(Beginning of Source information)
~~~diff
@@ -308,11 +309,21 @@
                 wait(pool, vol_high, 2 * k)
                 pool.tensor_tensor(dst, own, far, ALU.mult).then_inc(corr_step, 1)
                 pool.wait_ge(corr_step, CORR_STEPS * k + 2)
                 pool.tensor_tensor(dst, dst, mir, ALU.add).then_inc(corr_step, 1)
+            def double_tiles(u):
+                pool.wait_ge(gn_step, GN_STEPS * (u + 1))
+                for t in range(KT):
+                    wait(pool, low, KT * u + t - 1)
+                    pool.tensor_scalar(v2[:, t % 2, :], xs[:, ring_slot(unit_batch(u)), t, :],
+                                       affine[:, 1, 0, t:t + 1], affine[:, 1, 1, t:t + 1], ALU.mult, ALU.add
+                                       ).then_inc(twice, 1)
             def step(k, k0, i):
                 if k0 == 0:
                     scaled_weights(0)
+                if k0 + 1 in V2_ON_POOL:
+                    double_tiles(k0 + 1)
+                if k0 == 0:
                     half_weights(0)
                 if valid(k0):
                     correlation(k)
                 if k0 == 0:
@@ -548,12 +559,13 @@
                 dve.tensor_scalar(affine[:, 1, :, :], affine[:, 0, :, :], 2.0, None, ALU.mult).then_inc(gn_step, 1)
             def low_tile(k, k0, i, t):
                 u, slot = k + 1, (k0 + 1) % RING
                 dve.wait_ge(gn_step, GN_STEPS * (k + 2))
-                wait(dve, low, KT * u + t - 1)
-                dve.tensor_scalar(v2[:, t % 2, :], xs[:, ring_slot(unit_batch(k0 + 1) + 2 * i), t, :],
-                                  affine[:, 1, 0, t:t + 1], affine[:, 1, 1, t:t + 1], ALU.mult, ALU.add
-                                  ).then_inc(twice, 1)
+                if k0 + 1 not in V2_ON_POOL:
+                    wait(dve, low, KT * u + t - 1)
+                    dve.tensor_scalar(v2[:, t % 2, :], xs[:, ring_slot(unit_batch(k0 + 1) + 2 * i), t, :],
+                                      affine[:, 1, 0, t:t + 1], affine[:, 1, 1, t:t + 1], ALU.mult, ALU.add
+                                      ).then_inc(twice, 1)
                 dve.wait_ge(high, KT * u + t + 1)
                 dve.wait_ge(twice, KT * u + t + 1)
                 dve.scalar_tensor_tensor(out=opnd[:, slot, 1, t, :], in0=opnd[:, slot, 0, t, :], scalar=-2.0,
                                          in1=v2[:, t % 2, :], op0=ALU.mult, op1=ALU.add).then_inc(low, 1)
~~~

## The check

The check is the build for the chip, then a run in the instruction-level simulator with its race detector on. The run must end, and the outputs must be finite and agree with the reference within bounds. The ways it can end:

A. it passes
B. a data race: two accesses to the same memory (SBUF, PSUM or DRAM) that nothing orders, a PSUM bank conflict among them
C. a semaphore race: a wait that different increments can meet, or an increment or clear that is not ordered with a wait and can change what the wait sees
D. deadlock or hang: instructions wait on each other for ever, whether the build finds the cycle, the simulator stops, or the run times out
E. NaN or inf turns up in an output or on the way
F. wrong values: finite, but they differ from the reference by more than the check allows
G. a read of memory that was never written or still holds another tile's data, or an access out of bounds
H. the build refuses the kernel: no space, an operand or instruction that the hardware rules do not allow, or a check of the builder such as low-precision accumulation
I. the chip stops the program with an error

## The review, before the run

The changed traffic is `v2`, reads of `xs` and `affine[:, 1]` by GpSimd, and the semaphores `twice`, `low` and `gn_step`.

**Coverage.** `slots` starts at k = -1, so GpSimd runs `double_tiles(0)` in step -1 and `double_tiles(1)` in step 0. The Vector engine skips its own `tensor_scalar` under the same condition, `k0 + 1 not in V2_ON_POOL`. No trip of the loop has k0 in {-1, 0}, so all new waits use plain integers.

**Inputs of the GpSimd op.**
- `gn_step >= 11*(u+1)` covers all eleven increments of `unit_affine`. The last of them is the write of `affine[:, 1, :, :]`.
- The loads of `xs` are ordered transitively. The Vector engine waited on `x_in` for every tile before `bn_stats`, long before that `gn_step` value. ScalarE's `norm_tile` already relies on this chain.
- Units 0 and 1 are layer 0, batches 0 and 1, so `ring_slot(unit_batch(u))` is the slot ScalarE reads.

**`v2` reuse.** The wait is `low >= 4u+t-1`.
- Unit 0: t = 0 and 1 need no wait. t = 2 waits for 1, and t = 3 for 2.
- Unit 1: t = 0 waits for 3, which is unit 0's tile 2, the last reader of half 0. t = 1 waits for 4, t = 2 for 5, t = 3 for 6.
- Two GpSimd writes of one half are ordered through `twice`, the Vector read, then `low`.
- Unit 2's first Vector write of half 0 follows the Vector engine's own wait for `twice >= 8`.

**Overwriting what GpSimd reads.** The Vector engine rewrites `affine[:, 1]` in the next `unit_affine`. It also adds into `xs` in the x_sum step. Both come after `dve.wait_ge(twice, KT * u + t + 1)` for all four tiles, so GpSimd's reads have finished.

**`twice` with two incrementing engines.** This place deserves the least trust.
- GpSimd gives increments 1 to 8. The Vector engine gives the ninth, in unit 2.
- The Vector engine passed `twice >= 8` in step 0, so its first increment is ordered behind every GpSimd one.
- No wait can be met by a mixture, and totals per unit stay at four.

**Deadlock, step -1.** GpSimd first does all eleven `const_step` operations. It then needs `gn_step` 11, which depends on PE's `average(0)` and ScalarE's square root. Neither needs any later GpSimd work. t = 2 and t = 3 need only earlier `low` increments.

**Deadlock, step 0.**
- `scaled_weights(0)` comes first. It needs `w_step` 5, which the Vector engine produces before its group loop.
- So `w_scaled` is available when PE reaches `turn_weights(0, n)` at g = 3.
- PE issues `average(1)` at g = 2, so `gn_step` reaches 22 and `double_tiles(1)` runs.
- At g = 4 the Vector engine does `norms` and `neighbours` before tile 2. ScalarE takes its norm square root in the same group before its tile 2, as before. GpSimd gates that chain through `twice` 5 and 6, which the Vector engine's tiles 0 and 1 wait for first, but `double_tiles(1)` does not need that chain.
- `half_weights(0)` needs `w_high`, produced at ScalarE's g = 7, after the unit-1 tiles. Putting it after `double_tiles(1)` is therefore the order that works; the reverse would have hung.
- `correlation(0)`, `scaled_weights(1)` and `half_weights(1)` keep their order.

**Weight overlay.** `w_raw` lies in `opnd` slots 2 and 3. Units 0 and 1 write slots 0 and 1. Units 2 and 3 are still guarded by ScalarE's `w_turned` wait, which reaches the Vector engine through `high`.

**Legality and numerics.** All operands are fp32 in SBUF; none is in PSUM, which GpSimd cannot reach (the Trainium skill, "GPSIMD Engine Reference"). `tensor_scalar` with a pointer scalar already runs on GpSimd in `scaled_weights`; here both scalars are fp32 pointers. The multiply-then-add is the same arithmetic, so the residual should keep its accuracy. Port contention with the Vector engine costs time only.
(End of Source information)
▸ **Exercise description**
For every line in the data above that holds "average", return the line itself.

▸ **Result**
**Deadlock, step -1.** GpSimd first does all eleven `const_step` operations. It then needs `gn_step` 11, which depends on PE's `average(0)` and ScalarE's square root. Neither needs any later GpSimd work. t = 2 and t = 3 need only earlier `low` increments.
- PE issues `average(1)` at g = 2, so `gn_step` reaches 22 and `double_tiles(1)` runs.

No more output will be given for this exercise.